With The Fire Reapers, Yukon author turns to young adult fantasy

In Patricia Robertson's old house on Jarvis Street in Whitehorse, there was a false window. A writer since the age of 10, she did what writers do; she looked at the window and fantasized.

In Patricia Robertson’s old house on Jarvis Street in Whitehorse, there was a false window. A writer since the age of 10, she did what writers do; she looked at the window and fantasized.

“I at one point imagined a child moving in and then discovering a secret room behind the window,” she says, and so was planted the first seed of her new novel, The Fire Reapers.

Since 1994, when she published her first short story collection City of Orphans, Robertson has been a prolific and respected talent. Her poems and short stories have appeared in dozens of literary magazines, and her work has been nominated for the Ethel Wilson Fiction Prize, two National Magazine Awards, the Journey Prize, and the Pushcart Prize. Her second collection, The Goldfish Dancer, arrived in 2007 and was critically acclaimed. The National Post said, “each of her stories is a polished gem of unusual lustre.”

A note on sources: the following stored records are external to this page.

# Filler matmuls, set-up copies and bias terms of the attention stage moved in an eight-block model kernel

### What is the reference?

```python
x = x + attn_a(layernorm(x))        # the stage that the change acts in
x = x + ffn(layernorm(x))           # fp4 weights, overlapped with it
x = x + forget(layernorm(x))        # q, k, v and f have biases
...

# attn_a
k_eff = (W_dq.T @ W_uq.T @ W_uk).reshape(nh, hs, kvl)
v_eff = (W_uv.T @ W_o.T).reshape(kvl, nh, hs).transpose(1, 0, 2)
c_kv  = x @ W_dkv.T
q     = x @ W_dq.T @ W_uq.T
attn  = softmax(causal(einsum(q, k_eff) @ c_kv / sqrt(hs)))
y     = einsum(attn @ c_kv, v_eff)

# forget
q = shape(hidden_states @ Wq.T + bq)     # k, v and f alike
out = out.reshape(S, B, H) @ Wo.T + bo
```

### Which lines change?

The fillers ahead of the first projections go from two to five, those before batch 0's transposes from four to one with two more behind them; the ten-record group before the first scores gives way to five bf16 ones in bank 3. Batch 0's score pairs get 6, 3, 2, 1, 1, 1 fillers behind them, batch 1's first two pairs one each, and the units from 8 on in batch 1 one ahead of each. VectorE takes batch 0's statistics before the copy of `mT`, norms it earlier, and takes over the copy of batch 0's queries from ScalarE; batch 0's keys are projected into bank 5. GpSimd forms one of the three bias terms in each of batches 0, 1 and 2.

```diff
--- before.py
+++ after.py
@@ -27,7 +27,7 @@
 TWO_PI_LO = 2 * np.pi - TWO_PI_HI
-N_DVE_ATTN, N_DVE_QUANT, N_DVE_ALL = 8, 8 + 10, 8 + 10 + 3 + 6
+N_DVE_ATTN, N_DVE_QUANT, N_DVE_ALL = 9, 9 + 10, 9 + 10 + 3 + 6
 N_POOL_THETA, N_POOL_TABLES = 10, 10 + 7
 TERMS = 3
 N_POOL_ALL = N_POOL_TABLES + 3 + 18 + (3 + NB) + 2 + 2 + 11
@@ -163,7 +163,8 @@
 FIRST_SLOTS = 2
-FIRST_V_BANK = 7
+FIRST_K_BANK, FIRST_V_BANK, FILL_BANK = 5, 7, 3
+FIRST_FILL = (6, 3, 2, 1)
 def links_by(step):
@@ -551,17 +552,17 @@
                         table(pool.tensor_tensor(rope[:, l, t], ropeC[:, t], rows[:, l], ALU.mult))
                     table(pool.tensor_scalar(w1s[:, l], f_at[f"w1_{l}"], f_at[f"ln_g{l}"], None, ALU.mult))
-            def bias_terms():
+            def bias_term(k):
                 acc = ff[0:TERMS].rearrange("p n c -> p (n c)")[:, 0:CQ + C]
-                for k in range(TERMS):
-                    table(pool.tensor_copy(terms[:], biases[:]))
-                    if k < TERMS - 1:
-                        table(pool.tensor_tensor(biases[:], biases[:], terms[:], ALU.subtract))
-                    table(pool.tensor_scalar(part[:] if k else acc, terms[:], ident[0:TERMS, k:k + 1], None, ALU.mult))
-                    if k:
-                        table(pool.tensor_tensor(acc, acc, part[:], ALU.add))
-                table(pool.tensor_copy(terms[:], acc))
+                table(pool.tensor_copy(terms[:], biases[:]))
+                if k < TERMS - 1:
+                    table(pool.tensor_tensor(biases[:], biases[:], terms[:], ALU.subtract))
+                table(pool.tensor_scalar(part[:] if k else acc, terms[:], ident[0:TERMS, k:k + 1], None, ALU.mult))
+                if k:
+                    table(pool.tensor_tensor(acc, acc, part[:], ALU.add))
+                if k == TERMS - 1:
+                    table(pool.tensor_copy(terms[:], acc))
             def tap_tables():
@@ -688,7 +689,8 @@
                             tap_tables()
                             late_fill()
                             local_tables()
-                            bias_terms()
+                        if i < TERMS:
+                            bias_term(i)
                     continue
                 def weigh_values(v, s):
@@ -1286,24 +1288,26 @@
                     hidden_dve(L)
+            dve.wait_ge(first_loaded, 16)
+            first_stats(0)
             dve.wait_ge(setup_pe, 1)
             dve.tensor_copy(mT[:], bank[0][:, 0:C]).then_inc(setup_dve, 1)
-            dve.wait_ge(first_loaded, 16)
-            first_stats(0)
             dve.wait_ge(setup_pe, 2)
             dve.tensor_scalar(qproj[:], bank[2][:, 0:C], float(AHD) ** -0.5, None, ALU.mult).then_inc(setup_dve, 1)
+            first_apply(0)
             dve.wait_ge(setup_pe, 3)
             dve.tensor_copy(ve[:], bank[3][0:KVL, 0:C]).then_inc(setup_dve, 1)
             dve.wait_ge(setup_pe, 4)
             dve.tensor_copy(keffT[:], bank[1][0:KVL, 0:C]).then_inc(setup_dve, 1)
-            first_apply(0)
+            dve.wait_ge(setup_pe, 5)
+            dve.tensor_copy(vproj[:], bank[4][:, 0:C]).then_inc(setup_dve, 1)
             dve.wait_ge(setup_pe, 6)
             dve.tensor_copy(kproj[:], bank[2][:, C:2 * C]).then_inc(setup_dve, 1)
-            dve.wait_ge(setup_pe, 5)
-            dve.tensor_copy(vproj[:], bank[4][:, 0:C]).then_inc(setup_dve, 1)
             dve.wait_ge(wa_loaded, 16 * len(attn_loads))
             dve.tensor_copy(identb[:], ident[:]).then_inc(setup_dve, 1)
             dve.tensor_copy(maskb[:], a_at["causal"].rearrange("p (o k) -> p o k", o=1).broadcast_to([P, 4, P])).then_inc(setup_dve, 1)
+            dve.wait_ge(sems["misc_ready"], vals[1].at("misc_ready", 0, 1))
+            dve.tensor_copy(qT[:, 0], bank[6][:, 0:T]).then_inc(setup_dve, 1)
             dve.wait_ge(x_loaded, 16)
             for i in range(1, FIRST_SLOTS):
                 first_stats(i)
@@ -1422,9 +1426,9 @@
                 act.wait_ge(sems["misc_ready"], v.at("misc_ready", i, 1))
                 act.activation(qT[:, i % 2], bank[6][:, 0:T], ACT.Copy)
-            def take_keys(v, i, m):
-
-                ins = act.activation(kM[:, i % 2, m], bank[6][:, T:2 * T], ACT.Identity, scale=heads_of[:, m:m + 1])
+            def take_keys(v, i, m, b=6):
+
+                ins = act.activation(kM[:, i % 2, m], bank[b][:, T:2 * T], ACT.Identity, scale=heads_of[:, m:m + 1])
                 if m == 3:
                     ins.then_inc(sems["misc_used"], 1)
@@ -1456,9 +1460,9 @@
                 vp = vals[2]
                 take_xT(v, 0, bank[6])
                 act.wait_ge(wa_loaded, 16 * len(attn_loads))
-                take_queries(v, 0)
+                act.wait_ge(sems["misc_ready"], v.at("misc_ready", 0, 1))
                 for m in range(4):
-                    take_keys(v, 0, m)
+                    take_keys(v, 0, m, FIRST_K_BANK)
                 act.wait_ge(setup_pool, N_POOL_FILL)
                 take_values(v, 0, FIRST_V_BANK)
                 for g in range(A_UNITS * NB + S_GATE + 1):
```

The Fire Reapers, a fantasy novel for young readers, presents something of a departure for Robertson but, she says, “My fiction has always had an element of magic and fantasy and characters who had fantasies in it.” Writing for young readers was new, but the craft is the same, she says. “As with all fiction you have to be able to get into the characters. And I found I was writing for the child in me.”

Just in case that childish self was too distant, she honed her ear in the presence of her 12-year old niece. “One of her phrases was ‘holy crap,’” Robertson laughs, “she said that all the time. So my character says ‘holy crap.’ So it was partly listening to kids at that age and talking to them, and partly just writing a story that I wanted to read. I really enjoyed writing it. It was fun to invent a world and invent rules, and tackle bigger themes. I found that I could deal with things like climate change and fundamentalist cults in a way that it seems hard to do in adult literary fiction.”

Having two protagonists who are 12 years old created a different kind of challenge when it came to publishing the work. “It kind of fell between two stools,” she explains. “My agent said it wasn’t really YA (young adult fiction) because YA is supposedly 13 and up and the protagonists are 12. She said why don’t you make them 13, but I said, no, then you get into the beginnings of sexual attraction and so on. And they’re not 13, they’re 12.

“I eventually had it edited by a freelance children’s editor in Toronto, and she said the same thing. She said, ‘You’re going to face challenges (publishing the work) because it doesn’t fit into a niche marketing category.’ So I just got tired of people telling me this. I started the book seven years ago, and I wanted it out, and done.” With all this in mind she came to the decision to publish the book herself.

By getting The Fire Reapers out and done, she clears her decks for several projects, some already on the go. “I’m about halfway through a book of short stories,” she says, “and I’ve started on the first draft of a new YA novel called How to Talk to a Glacier. I’m going to be writer in residence in Kingston starting in January. And I want to write more essays.” Her essay Against Domesticated Fiction will appear in Best Canadian Essays 2013.

The Fire Reapers launches Friday, November 15 at the Old Fire Hall in Whitehorse. Doors open at 5 p.m. In addition to a reading and book signing, there will be snacks, wine, and a coffee bar.